Share via

Introduction to Caching with Windows Server AppFabric (Beta 1)

Writers: Nithya Sampathkumar, Muralidhar Krishnaprasad, Anil Nori
Microsoft Corporation

Applies To:

  • Windows Server AppFabric
  • .NET Framework
  • Distributed Cache
  • High Availability

Summary:  Windows Server AppFabric provides a distributed in-memory application cache platform for developing scalable, available, and high-performance applications. AppFabric fuses memory across multiple computers to give a single unified cache view to applications. Applications can store any serializable CLR object without worrying about where the object gets stored. Scalability can be achieved by simply adding more computers on demand. The cache also allows for copies of data to be stored across the cluster, thus protecting data against failures. It runs as a service accessed over the network. In addition, Windows Server AppFabric provides seamless integration with ASP.NET that enables ASP.NET session objects to be stored in the distributed cache without having to write to databases. This increases both the performance and scalability of ASP.NET applications.
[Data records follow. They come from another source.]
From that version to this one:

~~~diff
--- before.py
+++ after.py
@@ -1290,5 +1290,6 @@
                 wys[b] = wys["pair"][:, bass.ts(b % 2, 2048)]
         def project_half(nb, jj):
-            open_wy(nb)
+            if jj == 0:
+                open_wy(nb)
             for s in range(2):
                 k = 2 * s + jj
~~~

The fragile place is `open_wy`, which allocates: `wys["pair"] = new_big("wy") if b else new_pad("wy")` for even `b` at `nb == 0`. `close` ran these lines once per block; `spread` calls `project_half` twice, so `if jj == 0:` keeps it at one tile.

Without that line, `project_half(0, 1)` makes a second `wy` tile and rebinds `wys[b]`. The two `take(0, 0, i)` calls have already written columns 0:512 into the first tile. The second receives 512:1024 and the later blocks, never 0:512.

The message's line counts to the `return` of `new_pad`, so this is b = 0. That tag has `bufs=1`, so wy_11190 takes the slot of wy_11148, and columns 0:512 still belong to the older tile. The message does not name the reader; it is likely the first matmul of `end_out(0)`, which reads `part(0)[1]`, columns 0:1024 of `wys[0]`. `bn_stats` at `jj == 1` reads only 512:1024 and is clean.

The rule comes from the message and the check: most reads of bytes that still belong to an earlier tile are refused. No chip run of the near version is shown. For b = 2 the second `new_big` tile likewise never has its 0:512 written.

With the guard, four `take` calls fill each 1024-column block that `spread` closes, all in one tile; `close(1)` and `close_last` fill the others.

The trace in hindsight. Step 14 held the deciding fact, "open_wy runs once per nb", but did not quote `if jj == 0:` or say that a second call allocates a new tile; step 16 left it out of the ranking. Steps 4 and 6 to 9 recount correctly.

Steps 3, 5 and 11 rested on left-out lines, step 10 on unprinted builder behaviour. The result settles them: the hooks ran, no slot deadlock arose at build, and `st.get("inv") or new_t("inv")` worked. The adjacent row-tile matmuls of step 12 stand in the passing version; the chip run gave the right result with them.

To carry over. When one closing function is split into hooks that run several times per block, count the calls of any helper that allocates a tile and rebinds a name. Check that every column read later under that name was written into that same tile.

Most business, consumer, and entertainment media is now conceived and delivered in digital form. Dramatic advances in storage technology allow us to capture and store this data relatively inexpensively. Managing this data—organizing and accessing it, however is becoming more of a challenge. The advances in processors, memory, storage, and connectivity have paved the way for next-generation applications that are data-driven, whose data can reside anywhere (that is, on the server, desktop, mobile devices, embedded in applications) and that require access from anywhere (that is, local, remote, over the network, from mobile devices, in connected and disconnected mode). This naturally leads to distributed, multi-tiered, and composite application architectures.
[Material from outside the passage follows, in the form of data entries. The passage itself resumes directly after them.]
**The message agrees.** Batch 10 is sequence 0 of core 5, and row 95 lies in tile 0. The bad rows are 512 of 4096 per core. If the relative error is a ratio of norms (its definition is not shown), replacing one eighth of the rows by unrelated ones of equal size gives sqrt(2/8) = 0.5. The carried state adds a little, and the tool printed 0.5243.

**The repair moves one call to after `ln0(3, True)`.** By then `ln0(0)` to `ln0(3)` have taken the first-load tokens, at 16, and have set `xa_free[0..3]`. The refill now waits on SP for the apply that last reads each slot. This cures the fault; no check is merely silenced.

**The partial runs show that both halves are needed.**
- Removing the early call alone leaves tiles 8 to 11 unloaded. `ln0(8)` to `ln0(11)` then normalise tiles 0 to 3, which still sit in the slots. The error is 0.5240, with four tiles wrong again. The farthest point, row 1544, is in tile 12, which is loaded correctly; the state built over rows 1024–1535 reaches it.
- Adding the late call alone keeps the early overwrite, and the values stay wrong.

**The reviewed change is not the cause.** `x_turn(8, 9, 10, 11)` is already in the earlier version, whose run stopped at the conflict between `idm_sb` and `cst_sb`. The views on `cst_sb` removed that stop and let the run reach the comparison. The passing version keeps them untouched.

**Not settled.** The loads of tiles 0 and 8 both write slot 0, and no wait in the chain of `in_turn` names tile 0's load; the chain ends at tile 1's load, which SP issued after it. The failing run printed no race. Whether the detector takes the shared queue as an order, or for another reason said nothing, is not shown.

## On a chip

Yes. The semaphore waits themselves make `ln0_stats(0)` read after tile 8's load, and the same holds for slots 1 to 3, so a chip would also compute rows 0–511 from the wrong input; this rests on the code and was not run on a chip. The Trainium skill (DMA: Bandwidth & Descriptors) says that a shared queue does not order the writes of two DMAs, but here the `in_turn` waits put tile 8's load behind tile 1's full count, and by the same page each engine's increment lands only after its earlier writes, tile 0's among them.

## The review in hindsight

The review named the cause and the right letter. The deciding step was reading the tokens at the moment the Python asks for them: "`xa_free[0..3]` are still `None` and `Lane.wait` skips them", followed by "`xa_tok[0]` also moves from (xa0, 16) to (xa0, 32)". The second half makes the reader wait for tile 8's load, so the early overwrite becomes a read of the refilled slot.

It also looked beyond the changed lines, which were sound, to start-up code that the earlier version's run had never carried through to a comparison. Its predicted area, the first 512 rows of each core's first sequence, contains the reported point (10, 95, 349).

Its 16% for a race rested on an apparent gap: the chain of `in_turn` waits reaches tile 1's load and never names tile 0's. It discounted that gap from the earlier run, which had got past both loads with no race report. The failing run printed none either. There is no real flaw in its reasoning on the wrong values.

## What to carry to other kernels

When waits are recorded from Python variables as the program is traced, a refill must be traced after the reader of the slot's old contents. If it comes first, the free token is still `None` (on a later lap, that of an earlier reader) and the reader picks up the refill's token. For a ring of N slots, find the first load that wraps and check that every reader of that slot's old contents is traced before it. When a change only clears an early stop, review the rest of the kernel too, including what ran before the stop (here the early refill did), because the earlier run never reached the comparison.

Distributed applications require support for a large number of users, and high performance, throughput, and response time. Service orientation has a low cost of service, thereby allowing the scalability and performance to also be at low cost. Another important requirement is the support for distribution and heterogeneity of data and applications. Applications are composing data and business logic (for example, mashups) from sources that can be local, federated, or cloud-based. Composite applications require aggregated data to be shaped in a form that is most suitable for the application. Data and logic sharing is also an important requirement in composite applications.

In this paper, we describe a new caching technology available in Windows Server AppFabric.

Windows Server AppFabric Caching Capabilities

Windows Server AppFabric includes a distributed in-memory cache that provides .NET applications with high-speed access, scale, and high availability to application data.

Figure 1: Windows Server AppFabric Caching Capabilities

Key Features

  • Caches any serializable CLR object and provides access through simple cache APIs.
  • Supports enterprise scale: tens to hundreds of computers.
  • Configurable to run as a service accessed over the network
  • Supports dynamic scaling-out by adding new nodes.
  • Backup copy provides high availability.
  • Automatic load balancing.
  • Integration with administration and monitoring tools such as PowerShell, Event Tracing for Windows, System Center, etc.
  • Provides seamless integration with ASP.NET to be able to cache session data in without having to write it to source databases. It can also be used as a cache for application data to be able to cache application data across the entire Web farm.
  • Follows the cache-aside architecture (also known as Explicit Caching) for V1. That is, you must decide explicitly which objects to put/remove in your applications and the cache does not synchronize with any source database automatically.

Types of Data

In this section, we show how application data can be broadly classified into three categories, and define their access patterns and what they mean for caching requirements.

Understanding the different types of data and their semantics helps to understand the different caching needs that come with usage of that data type.

Reference Data

Reference data is a version of the authoritative data. It is either a direct copy (version) of the original data or aggregated and transformed from multiple data sources. Reference data is practically immutable—changing the reference data (or the corresponding authoritative data) creates a new version of the reference data. Reference data is an ideal candidate for caching; because the reference data does not change, it can be shared across multiple applications (and users), thereby increasing the scale and performance.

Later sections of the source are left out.